I've also looked at summarizing transitive symbols for use with javac, but it's easy to end up with more classpath data overall--there are fewer jars, but each one repackages a significant fraction of it's transitive closure. Instead, there are heuristics to omit jars from transitive dependencies we don't expect to need to keep the number of inputs more manageable.
could javac itself compiler the java files parallel? just as "javac -d . a.java b.java c.java d.java" and all the parallelism happens in javac itself. i can't find any implementation of this.
Most helpful comment
Google's previous build system was a Python program called gconfig that read BUILD files (which it loaded and executed as Python code) and wrote a Makefile, which was then executed by a thin wrapper around GNU Make. The Makefile would regenerate itself when the BUILD files changed---in theory. In reality, incremental builds often produced different results from clean builds, which was a huge waste of everyone's time.
There was a widespread desire for a more integrated implementation, so various interested people had a meeting some time in early 2006 to discuss what the next system should look like. There was no question that it had to be a typed language, which at that point meant C++ or Java. (Rob Pike was in the room. Sadly Go wasn't invented for four more years, as it would have been the ideal tool for the job. Google uses very little Rust, Scala, and Haskell.) If memory serves, Java won primarily because it had a garbage collector---and half the job of a build tool is concurrent operations on often-cyclic graphs. And I'm sure that at least in part it was because Java was the language Johannes Henkel and I, who started the project, were using at the time.
The other half of a job of a build tool is interacting with the operating system: reading files and directories, writing files, communicating over a network, and controlling other processes.

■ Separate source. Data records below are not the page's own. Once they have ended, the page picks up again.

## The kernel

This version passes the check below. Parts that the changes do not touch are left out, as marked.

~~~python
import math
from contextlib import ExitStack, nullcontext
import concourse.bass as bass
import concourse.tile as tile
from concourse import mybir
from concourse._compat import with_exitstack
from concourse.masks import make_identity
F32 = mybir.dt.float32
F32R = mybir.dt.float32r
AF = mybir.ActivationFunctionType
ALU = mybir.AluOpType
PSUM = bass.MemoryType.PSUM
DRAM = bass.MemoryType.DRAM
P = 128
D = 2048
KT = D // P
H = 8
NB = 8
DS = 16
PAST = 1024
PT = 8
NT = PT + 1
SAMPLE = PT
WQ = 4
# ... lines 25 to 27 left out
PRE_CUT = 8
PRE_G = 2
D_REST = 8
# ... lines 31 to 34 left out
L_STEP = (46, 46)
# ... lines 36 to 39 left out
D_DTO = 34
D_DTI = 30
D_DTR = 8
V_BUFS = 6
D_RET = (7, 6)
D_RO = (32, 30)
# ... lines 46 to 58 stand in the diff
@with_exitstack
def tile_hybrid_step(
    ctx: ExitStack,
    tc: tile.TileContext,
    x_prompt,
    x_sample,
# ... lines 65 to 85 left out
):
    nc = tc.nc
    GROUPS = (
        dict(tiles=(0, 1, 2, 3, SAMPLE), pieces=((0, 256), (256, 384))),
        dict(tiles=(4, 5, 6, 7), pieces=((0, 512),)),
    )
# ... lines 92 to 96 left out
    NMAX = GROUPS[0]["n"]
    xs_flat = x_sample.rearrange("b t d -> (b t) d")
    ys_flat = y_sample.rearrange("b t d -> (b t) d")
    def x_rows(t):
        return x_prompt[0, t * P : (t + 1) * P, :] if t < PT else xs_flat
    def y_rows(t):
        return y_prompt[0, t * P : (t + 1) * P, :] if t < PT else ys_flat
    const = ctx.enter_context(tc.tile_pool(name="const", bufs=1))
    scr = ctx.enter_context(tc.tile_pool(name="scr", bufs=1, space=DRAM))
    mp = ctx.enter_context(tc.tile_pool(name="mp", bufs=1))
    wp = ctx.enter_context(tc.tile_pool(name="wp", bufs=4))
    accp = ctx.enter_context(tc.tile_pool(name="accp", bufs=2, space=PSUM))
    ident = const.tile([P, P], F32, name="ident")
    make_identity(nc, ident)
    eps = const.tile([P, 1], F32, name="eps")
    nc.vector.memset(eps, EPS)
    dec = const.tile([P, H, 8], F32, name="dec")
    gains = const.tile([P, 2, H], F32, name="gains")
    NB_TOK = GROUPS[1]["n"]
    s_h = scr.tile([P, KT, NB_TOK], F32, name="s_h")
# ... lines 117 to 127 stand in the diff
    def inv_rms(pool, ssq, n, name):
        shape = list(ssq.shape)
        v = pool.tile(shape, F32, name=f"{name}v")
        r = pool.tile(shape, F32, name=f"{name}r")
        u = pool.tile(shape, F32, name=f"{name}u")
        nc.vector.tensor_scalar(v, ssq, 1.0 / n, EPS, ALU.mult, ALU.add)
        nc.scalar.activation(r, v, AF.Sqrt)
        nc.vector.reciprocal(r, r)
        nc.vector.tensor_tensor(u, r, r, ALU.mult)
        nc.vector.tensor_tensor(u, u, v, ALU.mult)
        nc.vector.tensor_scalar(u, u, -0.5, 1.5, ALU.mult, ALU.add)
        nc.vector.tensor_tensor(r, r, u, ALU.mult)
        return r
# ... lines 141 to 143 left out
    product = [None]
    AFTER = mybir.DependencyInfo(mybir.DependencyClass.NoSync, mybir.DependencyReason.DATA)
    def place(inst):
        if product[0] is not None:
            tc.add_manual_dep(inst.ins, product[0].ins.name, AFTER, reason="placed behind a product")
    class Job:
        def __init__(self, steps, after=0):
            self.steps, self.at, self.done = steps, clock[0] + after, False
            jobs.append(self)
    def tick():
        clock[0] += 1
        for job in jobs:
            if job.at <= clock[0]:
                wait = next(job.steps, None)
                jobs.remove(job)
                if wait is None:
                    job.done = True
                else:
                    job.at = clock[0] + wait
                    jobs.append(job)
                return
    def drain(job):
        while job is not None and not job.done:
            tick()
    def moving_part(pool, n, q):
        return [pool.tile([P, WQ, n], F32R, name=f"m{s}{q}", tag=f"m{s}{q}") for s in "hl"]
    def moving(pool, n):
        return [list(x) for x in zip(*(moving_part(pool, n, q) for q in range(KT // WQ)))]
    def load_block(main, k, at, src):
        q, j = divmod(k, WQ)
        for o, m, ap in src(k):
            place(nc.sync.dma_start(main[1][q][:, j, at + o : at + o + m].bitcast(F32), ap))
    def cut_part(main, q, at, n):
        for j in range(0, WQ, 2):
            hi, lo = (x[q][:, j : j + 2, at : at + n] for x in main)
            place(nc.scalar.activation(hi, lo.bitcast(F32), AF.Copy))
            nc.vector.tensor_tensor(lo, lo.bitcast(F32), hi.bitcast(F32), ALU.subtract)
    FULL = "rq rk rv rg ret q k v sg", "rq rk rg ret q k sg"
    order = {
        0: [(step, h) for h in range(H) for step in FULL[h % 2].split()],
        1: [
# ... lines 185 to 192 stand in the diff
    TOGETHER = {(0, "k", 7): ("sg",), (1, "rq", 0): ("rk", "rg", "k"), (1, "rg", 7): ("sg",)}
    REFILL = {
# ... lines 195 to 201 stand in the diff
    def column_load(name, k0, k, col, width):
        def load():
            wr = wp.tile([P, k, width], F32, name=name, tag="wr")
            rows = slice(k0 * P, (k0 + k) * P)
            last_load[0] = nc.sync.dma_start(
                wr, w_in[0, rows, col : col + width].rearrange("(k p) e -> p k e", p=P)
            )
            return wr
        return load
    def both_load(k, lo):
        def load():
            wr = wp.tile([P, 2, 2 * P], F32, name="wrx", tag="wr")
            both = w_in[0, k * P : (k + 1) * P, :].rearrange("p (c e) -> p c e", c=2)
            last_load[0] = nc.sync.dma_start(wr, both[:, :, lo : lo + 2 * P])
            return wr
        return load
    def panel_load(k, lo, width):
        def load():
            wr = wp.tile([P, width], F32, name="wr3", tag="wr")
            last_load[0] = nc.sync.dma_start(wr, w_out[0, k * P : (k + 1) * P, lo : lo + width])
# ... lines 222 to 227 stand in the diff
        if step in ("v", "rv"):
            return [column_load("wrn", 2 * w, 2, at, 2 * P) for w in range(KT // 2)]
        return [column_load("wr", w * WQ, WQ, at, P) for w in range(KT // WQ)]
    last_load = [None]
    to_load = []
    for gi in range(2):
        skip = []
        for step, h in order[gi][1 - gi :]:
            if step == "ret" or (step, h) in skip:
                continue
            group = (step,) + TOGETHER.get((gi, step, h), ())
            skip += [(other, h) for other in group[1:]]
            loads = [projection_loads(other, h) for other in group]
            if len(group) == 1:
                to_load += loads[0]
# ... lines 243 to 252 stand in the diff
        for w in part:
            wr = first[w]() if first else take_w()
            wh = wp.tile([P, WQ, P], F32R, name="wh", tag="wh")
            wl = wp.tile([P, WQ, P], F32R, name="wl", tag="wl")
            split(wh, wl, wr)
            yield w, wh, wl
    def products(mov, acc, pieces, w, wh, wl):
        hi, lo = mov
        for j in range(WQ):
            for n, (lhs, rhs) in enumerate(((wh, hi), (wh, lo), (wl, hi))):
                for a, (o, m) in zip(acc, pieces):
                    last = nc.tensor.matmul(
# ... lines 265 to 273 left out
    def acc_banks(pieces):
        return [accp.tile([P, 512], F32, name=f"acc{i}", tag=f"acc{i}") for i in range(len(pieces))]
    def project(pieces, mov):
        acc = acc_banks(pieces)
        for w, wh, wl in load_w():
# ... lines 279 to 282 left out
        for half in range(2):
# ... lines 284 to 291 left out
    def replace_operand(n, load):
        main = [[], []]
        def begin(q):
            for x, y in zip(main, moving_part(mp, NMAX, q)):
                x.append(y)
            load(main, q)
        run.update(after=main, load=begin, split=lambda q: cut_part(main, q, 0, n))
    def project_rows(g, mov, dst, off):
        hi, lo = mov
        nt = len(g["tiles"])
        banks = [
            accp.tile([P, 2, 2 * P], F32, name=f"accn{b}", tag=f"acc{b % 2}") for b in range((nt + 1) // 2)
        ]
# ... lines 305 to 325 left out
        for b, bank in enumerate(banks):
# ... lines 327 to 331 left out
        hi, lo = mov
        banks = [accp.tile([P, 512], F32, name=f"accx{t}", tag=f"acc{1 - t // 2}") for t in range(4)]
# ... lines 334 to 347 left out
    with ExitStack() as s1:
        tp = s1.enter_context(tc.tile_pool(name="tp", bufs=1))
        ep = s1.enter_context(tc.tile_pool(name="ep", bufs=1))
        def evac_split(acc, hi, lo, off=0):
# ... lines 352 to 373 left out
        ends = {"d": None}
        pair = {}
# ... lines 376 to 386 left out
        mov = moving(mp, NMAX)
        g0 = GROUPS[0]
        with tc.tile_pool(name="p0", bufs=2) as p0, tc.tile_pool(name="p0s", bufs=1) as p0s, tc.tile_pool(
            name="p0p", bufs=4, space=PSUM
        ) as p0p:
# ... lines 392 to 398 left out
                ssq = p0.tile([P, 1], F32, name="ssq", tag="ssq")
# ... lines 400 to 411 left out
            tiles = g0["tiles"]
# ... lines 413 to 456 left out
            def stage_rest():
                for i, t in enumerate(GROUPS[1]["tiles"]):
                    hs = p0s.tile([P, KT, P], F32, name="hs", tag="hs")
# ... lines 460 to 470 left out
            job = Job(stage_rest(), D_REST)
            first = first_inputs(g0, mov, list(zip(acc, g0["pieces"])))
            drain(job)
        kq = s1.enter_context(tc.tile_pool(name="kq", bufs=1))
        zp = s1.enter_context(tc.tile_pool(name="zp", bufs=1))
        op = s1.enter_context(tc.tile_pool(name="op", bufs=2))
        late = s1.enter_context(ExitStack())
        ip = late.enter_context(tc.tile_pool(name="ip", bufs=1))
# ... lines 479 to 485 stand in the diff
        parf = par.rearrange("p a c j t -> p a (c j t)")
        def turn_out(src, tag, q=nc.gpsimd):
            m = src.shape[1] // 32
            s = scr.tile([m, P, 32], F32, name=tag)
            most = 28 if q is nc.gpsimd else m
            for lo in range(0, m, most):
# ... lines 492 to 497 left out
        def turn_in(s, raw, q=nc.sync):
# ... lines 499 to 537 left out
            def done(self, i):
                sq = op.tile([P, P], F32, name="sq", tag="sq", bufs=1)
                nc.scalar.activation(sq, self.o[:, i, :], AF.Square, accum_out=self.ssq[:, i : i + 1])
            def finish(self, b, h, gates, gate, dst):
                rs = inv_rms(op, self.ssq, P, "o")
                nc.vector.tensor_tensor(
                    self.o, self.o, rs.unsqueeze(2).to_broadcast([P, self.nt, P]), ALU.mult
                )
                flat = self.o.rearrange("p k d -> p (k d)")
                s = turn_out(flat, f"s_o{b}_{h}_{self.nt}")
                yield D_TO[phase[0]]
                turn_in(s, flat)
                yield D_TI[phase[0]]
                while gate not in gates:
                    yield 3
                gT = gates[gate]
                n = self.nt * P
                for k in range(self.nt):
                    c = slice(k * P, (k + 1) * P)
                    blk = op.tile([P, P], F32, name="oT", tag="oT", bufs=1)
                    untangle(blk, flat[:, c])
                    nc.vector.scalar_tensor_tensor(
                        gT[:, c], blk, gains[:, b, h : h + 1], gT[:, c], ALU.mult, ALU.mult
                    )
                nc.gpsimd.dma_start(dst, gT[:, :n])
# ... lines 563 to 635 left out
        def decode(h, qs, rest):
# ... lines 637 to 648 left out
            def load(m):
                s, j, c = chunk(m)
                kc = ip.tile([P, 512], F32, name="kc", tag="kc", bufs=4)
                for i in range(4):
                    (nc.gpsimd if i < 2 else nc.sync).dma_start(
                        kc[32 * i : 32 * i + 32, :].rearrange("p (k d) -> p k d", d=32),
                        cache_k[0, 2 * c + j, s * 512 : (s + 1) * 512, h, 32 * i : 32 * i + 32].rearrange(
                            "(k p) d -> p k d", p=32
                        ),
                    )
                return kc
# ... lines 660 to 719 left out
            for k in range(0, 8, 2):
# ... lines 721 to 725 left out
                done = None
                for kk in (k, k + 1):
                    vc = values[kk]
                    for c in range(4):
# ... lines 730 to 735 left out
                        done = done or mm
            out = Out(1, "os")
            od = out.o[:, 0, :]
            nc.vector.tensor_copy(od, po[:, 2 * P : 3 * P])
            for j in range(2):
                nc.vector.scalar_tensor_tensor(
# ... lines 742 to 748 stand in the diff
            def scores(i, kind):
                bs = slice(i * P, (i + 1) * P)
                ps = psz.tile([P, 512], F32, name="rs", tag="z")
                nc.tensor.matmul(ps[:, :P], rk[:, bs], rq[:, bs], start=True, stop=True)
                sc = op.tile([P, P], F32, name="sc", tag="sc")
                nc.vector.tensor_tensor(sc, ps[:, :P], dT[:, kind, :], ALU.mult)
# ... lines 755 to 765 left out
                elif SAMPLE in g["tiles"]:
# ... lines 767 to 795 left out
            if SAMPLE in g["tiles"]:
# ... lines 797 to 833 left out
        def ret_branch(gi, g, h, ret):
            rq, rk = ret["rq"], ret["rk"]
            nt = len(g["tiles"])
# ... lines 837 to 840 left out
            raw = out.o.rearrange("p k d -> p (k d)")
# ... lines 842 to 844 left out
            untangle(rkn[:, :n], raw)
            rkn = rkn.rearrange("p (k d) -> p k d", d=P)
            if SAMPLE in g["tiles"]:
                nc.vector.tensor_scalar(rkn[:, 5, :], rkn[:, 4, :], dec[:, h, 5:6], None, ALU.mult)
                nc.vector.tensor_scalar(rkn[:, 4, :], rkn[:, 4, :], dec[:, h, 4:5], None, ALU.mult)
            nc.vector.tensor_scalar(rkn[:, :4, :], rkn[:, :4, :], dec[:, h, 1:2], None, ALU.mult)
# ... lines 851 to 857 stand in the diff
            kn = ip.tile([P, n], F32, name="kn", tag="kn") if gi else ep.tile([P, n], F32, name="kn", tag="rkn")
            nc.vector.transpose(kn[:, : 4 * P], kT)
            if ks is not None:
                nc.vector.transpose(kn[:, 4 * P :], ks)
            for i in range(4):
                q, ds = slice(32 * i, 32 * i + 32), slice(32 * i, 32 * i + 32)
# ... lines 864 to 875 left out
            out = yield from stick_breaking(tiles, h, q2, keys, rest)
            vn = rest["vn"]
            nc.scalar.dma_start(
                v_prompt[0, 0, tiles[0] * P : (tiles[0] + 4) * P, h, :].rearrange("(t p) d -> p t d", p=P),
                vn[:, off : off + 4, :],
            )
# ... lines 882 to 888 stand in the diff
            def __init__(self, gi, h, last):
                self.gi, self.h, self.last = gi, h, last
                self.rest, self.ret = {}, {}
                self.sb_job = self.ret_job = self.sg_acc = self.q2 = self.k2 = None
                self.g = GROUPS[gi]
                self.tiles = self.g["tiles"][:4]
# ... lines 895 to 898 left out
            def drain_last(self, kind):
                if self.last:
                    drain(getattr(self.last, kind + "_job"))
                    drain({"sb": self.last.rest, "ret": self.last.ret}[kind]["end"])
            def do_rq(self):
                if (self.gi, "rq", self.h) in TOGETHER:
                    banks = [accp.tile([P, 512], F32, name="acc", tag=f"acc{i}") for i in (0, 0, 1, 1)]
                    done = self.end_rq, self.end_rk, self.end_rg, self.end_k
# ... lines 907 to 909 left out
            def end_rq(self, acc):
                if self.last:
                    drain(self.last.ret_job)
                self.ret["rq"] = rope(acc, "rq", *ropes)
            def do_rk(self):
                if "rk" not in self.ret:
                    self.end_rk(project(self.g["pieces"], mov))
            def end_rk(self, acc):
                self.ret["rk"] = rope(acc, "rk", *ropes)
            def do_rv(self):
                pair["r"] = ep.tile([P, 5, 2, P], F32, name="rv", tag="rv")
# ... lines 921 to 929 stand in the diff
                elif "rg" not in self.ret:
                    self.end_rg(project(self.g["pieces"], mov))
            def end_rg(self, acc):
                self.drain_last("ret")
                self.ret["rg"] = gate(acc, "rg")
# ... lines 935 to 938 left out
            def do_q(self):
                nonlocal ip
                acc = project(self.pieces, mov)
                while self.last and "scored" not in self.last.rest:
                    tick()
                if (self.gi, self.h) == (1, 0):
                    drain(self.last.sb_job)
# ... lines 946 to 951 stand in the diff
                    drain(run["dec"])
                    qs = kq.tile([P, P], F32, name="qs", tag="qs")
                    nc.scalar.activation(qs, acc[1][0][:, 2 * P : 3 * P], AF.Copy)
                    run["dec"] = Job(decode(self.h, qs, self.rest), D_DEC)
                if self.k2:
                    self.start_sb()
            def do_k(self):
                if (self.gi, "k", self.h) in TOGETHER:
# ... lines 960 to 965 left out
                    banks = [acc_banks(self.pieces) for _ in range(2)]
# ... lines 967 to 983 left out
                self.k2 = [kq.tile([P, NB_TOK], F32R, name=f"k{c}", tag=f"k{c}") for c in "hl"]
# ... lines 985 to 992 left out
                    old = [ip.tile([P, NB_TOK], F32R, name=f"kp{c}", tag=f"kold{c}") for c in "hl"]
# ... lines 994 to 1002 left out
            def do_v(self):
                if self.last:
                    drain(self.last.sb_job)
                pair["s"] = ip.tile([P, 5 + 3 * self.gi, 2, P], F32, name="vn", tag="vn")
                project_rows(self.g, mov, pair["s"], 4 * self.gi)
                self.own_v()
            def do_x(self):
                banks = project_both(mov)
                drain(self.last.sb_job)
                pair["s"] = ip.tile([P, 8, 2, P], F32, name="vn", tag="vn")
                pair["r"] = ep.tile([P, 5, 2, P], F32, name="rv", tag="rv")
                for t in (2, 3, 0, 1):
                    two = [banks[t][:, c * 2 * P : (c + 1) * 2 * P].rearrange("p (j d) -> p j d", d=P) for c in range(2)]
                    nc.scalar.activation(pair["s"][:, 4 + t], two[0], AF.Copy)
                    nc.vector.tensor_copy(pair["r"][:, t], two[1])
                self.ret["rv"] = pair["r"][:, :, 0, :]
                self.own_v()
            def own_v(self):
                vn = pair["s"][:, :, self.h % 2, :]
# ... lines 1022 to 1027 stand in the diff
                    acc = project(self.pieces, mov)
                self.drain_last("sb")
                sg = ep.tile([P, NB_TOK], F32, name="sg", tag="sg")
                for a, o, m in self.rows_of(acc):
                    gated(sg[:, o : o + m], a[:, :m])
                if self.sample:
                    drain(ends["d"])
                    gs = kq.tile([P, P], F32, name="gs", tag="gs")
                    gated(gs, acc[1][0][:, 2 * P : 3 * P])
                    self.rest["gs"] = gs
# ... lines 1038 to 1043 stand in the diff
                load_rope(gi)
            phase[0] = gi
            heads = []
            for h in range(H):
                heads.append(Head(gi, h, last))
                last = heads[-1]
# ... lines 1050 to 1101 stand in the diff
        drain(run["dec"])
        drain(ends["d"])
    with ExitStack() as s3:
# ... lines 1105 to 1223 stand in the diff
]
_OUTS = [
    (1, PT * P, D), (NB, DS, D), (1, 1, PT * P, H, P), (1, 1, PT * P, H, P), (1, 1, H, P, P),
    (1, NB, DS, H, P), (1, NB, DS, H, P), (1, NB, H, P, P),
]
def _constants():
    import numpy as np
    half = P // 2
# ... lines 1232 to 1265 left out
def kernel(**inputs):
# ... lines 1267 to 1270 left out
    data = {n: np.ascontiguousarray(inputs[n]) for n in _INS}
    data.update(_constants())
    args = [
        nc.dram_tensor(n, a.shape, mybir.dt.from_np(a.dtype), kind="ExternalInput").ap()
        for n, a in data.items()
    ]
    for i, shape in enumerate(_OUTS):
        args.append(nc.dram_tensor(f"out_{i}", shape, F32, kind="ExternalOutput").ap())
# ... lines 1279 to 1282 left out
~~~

In hindsight, the JVM was a poor choice for this work, and many of Blaze's problems stem from it. Most system calls are inaccessible. Strings use UTF-16, requiring twice as much space and expensive conversions at I/O boundaries. Its objects afford the user little control over memory layout, making it hard to design efficient core data structures, and no means of escape for performance-critical code. Also, compiling for the JVM is slow---surprisingly, slower than C++ or Go even though the compiler does less---yet the resulting code is also slow to start and slow to warm up, pushing CPU costs that should be borne by the developer onto the user. (Google runs Blaze's JVM on an 18-bit number of cores.) The JVM is opaque, noisy, and unpredictable, making it hard to get accurate CPU profiles, which are crucial to finding and optimizing the slow parts. The only thing I really like about the JVM is that it can run in a mode in which Object pointers occupy 32 bits but can address 32GB, which is a significant space saving in a pointer-heavy program.
We've talked about doing rewrites in another language, and even done some prototyping in Go, but the obstacle is always that users have little tolerance for breaking changes. A language like C++ or Java is relatively stable and well specified, so it is feasible to switch a project from one toolchain to another. Blaze has far more dark corners than C++ and is constantly changing. That's what motivated me to build go.starlark.net, a reference implementation of Starlark, to shine a light in the dark corners, starting at the bottom. Even if we never get to a point where we can do a complete rewrite, it is already paying dividends for code health.